Drinking very hot beverages is “probably carcinogenic to humans,” according to a new assessment by the International Agency for Research on Cancer (IARC), which evaluates cancer risk factors for the World Health Organization. It defined “very hot” as over 150°F (65°C). This is the same classification the agency gave to red meat in late 2015.
In 1991 the Agency gave that classification only to one beverage—yerba maté, a tea infusion that is traditionally drunk very hot in South America. That was based on observational studies strongly linking high intake of maté to increased risk of esophageal cancer, presumably because the very hot temperature damages cells in ways that can promote tumors. Since then, additional animal experiments and observational human studies have suggested that any type of very hot beverage can increase the risk of cancer. The risk would come from long-term consumption of very hot beverages.
How hot is your coffee or tea? Probably not that hot by the time you drink it.
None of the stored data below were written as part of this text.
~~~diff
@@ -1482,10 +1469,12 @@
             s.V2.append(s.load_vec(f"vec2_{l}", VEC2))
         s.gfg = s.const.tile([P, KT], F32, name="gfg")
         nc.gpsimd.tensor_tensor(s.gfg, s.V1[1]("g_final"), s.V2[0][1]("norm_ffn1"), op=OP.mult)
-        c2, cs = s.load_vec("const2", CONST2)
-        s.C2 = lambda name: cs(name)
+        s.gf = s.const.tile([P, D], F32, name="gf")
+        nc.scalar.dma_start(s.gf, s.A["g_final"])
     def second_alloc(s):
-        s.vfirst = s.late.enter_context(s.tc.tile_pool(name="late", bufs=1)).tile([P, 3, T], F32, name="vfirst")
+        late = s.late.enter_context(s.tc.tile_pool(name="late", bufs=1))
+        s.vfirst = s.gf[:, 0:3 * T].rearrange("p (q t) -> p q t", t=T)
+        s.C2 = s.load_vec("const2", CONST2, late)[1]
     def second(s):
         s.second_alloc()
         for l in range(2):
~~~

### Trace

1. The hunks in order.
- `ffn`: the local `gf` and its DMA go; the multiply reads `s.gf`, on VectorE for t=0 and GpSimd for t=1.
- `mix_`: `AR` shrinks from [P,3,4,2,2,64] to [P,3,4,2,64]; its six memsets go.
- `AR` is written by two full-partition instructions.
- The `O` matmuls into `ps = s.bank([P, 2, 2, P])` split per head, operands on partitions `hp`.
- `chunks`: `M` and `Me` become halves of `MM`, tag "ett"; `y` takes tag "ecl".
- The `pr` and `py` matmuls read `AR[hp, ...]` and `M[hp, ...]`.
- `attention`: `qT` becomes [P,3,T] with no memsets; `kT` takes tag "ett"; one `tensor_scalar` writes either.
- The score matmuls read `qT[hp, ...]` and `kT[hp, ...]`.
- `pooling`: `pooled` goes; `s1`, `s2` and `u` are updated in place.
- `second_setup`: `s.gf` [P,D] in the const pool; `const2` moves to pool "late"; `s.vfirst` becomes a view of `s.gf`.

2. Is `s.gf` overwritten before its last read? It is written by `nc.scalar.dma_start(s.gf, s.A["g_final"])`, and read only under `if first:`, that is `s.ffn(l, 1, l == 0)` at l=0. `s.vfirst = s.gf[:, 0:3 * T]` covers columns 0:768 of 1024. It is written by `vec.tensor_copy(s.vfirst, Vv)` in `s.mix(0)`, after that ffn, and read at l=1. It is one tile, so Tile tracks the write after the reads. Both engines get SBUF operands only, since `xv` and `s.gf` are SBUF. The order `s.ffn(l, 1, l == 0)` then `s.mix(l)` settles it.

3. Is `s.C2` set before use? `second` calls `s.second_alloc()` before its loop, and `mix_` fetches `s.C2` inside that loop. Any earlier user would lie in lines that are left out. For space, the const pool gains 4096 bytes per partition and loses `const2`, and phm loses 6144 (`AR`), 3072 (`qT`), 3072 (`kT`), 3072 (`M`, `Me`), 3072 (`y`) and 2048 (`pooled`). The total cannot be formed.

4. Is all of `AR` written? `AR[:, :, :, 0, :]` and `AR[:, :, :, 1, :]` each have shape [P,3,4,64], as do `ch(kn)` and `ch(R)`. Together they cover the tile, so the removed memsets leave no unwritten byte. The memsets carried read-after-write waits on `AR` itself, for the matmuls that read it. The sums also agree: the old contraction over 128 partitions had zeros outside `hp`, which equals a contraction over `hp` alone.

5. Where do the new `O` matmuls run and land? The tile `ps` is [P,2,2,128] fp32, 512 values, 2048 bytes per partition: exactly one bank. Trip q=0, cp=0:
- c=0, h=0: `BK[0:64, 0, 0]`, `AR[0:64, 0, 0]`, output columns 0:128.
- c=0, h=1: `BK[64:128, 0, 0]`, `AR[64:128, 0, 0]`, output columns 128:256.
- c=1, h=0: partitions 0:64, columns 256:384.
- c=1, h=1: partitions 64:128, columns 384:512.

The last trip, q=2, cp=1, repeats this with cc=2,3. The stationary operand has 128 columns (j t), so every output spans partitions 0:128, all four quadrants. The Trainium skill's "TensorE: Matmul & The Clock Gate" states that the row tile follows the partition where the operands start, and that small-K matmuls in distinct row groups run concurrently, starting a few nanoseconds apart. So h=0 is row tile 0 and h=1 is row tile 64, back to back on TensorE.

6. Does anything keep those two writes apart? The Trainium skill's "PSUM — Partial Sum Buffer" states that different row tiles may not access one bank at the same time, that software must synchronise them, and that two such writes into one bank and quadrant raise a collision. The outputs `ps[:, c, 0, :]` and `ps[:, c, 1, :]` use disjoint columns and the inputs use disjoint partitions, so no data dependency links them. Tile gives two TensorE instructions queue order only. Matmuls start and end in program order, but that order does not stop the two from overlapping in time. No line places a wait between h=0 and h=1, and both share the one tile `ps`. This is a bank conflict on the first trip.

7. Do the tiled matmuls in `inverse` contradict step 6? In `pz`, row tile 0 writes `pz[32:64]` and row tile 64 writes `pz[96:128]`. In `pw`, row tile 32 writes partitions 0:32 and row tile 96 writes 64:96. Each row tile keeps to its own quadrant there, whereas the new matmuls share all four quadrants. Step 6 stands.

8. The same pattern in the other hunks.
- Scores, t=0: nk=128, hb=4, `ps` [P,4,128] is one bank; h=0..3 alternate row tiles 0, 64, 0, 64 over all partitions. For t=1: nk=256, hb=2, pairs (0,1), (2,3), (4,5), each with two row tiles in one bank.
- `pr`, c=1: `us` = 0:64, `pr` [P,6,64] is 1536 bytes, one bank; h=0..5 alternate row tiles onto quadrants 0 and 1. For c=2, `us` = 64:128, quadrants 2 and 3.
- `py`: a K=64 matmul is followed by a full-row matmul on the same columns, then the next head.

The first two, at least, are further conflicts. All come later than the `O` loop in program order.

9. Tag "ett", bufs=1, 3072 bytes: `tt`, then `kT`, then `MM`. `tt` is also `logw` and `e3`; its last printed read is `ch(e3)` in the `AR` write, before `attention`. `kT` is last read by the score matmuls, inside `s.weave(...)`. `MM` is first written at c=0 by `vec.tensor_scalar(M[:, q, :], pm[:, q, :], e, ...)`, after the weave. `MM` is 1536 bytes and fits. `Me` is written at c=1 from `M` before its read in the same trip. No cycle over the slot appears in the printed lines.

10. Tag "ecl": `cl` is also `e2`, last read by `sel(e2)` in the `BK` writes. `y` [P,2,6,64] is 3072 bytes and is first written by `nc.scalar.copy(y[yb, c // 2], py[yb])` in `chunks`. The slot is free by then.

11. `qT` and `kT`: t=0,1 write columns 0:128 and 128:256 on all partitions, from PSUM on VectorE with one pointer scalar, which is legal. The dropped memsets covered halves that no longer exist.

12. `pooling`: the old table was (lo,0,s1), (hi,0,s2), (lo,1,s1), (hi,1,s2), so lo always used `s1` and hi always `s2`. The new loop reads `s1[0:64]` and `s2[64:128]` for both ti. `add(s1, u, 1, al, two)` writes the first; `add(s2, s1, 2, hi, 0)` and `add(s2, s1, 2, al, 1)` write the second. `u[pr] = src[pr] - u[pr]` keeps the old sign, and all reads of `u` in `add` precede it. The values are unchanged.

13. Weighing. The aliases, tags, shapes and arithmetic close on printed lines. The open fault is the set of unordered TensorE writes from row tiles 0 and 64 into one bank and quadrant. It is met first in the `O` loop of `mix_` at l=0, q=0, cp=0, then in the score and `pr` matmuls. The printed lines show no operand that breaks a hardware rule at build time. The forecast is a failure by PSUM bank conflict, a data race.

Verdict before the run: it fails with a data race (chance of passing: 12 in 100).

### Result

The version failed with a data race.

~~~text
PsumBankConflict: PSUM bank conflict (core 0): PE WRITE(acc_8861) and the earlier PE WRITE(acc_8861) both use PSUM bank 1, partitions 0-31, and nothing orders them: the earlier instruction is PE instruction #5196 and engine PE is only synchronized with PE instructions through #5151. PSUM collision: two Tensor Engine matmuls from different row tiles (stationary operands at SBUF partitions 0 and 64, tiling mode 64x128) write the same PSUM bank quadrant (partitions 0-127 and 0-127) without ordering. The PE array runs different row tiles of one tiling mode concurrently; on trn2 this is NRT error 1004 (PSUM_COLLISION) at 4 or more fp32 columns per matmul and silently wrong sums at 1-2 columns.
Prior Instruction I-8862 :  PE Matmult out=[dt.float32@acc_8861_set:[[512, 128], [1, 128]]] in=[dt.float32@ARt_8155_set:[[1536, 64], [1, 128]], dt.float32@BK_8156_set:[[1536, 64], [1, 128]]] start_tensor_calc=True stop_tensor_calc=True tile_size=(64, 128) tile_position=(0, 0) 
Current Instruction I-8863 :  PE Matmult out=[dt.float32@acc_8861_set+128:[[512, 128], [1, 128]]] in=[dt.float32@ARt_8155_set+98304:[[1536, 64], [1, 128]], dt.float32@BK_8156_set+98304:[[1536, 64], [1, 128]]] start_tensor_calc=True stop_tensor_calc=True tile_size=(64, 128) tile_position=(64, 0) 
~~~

Hot beverages are generally served at 160° to 185°F (71 to 85°C) in restaurants and cafes. At such temperatures, liquid can scald the mouth and, if spilled, skin. But the temperature quickly drops, depending on the delay before consumption, amount of liquid, thermal properties of the cup, and room temperature—plus the amount of milk, sugar, and whatever else you may add. Most people prefer temperatures of about 140°F (60°C) or less, according to some studies, and they usually wait until their beverages cool down to that range before drinking.